Low visibility

Posted by Ken Campbell August 17, 2011 0 Comment 1011 views


The idea was to climb Mount Si by the light of a full moon and have breakfast at the top at sunrise. This being western Washington, however, we hiked up the steep trail in the tepid glow of our headlamps and the black of night progressed incrementally into the gray of day, rather than exploding in beams of radiant light.
The best laid plans… as they say.

Still, breakfast was delicious and the group was a lot of fun. There were 22 of us (I think), and I am pretty sure I was the oldest. We left from the parking lot at about 3am and I got to the summit a couple of minutes after 5am. Each of us had a backpack with some of the items for the breakfast feed, and we made a pile of the communal food for Marc and Paul to put together. The dutch oven cuisine (4 ovens, actually), was outstanding and was consumed in short order. Mimosas all around, and not a drop gone to waste.
Most of the group picked their way to the top of the haystack, the true summit, once the light had gotten established. Shrouded in fog and cloud, for the most part, but the mists parted now and then to provide occasional views of the Cascades and the valley below.

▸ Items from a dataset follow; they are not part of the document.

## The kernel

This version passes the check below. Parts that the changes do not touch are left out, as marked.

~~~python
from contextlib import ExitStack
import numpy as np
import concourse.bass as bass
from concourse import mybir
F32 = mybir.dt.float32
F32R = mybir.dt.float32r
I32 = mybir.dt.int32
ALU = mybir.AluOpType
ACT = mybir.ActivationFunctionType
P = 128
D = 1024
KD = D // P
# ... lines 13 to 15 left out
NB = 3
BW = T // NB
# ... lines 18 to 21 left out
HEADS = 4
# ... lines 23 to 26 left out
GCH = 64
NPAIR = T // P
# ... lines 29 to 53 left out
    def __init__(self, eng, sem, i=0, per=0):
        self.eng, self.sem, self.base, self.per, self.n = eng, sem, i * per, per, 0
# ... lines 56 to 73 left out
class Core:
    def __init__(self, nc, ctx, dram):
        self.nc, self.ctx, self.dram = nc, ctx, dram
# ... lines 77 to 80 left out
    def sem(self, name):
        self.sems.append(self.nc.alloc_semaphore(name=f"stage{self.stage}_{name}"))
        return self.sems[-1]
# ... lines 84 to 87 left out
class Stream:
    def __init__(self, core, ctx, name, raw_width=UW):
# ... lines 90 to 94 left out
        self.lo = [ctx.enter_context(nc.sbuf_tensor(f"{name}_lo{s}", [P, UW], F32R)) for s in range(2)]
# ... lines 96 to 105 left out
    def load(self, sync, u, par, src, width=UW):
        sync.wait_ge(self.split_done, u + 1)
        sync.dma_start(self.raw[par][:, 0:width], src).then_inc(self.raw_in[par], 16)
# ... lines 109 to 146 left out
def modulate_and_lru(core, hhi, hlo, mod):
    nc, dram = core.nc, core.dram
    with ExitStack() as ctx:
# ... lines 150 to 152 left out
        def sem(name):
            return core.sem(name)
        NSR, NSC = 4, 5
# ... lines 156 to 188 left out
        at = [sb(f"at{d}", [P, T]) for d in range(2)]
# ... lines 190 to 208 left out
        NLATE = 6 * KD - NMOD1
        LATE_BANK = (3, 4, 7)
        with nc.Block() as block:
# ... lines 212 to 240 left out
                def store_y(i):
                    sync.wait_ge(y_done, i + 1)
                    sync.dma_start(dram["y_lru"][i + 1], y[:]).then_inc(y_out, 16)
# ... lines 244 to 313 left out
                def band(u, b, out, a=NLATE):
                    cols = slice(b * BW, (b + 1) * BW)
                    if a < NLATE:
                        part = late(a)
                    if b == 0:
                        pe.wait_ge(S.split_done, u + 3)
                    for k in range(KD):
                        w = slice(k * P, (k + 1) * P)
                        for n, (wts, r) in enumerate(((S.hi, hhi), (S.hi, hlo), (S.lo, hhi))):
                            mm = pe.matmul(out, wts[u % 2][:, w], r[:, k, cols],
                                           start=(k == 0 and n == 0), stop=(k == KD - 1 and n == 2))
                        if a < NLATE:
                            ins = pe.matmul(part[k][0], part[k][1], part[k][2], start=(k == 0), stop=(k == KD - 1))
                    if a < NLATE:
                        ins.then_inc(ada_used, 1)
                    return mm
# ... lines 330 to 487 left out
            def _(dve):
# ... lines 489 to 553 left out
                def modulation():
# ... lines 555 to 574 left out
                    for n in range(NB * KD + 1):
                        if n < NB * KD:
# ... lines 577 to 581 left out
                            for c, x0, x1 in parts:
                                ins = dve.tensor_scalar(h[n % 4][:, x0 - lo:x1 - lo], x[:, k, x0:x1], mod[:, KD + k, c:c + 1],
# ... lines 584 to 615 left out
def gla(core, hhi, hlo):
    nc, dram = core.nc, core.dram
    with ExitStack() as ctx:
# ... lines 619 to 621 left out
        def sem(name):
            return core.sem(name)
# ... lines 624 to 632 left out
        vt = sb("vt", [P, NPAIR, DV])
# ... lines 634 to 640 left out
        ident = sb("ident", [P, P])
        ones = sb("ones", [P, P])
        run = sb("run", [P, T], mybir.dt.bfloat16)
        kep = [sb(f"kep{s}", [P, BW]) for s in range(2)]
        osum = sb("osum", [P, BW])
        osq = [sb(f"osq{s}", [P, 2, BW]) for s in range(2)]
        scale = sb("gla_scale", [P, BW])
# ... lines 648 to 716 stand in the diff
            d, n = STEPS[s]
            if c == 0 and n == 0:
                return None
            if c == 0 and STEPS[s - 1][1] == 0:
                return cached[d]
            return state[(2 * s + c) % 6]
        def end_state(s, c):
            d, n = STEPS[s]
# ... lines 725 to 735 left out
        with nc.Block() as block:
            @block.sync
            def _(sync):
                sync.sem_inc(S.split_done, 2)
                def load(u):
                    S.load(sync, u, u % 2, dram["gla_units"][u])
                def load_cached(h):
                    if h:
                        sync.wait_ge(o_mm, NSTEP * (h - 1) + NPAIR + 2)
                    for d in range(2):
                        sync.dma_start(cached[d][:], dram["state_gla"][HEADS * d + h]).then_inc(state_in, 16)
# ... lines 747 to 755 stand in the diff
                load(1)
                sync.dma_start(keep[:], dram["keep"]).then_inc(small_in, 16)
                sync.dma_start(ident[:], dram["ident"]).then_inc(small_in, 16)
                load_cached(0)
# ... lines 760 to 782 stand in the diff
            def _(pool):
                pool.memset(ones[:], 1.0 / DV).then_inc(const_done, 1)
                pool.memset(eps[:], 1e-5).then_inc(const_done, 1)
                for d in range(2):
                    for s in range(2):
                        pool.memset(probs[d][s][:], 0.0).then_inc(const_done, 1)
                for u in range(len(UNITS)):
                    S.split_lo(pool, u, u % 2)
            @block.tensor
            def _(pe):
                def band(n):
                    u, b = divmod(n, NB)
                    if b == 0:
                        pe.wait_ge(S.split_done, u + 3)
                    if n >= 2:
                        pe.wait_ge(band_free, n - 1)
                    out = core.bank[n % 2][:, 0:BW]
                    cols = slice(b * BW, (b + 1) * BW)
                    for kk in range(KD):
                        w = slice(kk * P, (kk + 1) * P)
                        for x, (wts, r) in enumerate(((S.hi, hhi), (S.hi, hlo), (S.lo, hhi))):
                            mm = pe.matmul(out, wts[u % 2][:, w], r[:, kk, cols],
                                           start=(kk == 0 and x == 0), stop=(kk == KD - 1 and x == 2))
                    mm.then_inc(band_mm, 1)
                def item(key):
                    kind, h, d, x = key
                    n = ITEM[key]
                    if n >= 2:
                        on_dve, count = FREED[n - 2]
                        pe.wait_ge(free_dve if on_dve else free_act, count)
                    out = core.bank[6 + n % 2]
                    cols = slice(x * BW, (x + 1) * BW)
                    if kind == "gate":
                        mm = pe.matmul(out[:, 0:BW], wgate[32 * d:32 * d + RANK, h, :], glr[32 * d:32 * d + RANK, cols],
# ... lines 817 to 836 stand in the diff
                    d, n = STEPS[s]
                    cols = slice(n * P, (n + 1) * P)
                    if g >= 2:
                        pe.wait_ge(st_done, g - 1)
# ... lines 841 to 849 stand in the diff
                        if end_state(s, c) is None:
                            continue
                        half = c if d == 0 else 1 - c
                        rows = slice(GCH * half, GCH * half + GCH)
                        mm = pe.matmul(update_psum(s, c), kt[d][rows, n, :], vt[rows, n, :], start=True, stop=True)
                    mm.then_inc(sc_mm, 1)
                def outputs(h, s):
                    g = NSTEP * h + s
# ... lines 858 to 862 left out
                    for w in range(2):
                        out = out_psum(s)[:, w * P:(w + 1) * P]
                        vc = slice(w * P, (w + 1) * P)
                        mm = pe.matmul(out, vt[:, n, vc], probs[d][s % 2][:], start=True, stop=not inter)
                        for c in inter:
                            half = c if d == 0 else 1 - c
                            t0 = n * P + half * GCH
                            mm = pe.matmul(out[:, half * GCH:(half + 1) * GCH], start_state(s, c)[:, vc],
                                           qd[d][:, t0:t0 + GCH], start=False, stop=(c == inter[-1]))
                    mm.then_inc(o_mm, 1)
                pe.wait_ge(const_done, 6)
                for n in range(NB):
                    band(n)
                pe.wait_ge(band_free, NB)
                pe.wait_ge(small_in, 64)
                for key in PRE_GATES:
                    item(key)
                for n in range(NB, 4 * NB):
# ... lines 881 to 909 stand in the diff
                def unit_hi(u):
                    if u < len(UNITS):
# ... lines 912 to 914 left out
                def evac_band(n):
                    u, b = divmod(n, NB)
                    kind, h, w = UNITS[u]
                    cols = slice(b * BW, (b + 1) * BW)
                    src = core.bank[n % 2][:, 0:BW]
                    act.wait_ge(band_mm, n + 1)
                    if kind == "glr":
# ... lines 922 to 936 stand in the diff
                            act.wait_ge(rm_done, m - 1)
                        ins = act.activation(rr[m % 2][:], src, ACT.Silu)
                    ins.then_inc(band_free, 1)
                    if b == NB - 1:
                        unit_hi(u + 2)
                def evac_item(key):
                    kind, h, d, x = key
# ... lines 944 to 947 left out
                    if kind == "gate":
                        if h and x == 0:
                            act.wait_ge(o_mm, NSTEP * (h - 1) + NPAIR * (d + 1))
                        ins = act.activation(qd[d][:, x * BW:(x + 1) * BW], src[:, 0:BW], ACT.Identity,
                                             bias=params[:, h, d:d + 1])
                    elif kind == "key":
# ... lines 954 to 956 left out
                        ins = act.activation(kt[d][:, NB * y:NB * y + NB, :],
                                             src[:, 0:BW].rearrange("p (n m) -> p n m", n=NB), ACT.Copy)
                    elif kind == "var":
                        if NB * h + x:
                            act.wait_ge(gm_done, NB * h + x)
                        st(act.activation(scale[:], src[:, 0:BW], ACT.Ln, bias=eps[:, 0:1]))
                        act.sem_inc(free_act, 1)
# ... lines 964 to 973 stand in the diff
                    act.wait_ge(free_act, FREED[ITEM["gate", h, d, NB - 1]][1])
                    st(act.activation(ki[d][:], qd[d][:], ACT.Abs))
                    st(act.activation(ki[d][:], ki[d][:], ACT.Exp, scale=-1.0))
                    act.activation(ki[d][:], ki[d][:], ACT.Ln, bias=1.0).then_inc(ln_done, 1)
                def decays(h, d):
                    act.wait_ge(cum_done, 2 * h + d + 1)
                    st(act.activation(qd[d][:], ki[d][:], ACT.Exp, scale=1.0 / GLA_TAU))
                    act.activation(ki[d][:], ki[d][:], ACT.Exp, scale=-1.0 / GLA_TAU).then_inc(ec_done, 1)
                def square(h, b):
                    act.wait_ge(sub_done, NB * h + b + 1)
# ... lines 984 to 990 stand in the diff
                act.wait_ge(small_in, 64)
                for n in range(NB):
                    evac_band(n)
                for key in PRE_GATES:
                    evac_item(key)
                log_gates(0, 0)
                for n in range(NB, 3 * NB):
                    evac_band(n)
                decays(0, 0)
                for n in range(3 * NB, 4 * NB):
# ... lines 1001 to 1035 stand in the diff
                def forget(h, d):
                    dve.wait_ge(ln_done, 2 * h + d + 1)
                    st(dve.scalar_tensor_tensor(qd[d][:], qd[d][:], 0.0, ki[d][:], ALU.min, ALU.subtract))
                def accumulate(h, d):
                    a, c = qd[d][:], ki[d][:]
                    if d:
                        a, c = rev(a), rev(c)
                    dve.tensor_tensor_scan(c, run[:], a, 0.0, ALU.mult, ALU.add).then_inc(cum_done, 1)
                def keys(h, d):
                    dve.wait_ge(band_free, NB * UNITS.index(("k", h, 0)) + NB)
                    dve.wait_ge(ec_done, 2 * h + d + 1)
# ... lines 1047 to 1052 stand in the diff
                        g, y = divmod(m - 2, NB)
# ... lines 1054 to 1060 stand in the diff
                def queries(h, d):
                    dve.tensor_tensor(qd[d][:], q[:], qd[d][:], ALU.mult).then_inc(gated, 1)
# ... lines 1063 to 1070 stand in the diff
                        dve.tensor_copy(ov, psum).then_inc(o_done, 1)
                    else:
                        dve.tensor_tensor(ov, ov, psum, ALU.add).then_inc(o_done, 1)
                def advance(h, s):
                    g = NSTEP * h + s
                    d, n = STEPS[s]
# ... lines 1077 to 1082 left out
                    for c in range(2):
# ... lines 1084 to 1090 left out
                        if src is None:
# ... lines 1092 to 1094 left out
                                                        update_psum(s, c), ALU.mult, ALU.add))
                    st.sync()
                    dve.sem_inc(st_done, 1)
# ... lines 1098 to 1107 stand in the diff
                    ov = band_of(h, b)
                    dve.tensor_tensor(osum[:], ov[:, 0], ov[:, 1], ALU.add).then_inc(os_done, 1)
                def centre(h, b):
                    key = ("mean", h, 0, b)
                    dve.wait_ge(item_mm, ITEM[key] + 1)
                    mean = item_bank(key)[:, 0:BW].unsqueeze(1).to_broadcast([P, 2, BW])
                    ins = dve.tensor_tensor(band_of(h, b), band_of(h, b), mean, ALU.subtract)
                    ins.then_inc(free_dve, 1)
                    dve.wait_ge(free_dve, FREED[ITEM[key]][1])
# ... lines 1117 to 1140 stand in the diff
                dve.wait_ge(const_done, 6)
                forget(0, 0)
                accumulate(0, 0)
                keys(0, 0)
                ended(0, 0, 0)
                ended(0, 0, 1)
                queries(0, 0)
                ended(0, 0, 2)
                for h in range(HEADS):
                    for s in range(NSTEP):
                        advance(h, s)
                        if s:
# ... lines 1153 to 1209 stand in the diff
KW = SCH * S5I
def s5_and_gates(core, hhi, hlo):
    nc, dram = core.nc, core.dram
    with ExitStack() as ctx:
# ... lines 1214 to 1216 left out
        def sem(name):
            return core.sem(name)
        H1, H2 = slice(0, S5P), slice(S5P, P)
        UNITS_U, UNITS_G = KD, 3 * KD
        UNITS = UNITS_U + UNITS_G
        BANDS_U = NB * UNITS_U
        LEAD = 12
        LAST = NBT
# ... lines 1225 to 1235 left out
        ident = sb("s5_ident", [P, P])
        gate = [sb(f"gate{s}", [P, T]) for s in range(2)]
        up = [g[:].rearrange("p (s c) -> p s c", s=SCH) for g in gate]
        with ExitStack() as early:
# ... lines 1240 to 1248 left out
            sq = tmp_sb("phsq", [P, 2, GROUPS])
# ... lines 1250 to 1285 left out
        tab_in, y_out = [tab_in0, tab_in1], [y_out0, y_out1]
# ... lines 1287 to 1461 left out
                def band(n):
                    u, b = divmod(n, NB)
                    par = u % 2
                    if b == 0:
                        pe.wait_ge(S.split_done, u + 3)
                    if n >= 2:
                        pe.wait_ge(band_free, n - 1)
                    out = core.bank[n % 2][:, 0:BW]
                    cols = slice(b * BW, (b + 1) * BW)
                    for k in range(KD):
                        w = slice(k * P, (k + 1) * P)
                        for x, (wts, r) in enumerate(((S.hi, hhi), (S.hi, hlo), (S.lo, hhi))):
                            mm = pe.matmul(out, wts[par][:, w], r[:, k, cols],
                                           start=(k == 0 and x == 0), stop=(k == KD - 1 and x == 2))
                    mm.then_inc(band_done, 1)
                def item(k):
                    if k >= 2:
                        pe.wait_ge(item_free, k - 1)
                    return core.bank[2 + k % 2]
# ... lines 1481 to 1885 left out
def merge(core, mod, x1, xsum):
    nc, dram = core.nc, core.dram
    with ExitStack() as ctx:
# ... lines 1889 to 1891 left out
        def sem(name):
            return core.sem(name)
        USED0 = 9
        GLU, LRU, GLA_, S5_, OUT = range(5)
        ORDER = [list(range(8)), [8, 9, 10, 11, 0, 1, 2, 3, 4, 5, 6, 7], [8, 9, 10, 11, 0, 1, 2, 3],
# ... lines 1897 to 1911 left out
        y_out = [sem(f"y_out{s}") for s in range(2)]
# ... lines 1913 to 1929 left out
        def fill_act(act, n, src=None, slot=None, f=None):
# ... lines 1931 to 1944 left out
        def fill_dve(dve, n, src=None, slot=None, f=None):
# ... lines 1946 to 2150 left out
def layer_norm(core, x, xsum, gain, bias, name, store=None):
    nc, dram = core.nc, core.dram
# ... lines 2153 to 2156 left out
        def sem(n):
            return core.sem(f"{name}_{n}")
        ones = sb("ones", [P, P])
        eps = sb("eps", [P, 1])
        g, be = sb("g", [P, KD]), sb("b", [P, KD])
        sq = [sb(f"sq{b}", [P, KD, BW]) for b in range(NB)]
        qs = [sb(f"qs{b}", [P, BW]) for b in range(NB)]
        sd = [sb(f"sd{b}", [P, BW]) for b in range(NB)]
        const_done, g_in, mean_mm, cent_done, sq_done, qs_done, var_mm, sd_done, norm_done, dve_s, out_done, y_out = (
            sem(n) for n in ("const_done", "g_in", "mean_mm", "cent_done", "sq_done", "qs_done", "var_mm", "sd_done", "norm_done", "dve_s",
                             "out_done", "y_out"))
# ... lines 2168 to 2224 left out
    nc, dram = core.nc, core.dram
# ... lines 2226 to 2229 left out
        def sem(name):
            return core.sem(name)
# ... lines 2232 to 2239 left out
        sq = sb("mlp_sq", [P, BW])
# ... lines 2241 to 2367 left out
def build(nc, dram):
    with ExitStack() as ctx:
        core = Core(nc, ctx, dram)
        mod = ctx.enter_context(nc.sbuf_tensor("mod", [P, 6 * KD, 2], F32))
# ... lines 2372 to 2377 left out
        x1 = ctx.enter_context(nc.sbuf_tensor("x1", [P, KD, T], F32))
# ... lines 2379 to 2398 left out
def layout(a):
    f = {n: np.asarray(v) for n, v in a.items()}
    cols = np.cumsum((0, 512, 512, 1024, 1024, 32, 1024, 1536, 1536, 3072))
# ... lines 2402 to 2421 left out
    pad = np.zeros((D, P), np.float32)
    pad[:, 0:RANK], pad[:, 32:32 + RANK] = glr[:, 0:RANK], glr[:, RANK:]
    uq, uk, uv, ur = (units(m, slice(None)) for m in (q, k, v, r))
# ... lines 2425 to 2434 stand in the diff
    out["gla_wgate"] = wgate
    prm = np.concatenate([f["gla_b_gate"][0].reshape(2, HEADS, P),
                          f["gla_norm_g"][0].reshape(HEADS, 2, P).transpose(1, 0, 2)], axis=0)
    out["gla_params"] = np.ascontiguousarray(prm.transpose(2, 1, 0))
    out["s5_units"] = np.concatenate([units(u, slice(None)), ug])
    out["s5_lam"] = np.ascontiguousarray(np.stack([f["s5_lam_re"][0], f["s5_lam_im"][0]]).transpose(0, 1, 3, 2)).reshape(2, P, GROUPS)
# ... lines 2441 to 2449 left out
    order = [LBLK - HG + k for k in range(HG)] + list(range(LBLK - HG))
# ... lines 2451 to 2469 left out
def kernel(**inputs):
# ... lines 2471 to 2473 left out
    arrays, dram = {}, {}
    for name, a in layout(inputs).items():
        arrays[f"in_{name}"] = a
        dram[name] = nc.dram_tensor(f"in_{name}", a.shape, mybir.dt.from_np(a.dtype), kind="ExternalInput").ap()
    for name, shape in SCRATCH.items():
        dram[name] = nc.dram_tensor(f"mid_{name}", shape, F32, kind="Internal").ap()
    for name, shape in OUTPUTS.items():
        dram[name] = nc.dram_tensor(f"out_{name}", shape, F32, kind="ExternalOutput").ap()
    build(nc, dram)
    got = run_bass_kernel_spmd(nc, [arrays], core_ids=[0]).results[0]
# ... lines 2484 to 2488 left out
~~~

This is the 5th annual for Marc and Paul, and it just gets more popular each year. It was my first time going with them, and although I have done the trail before, it’s been years. It’s a busy trail, probably the most-used in the entire range, and I encountered at least a hundred people on my way back down. Maybe two hundred. And all those people have an impact. (Maybe more on that later.)

A good time, overall. A nice way to start the morning.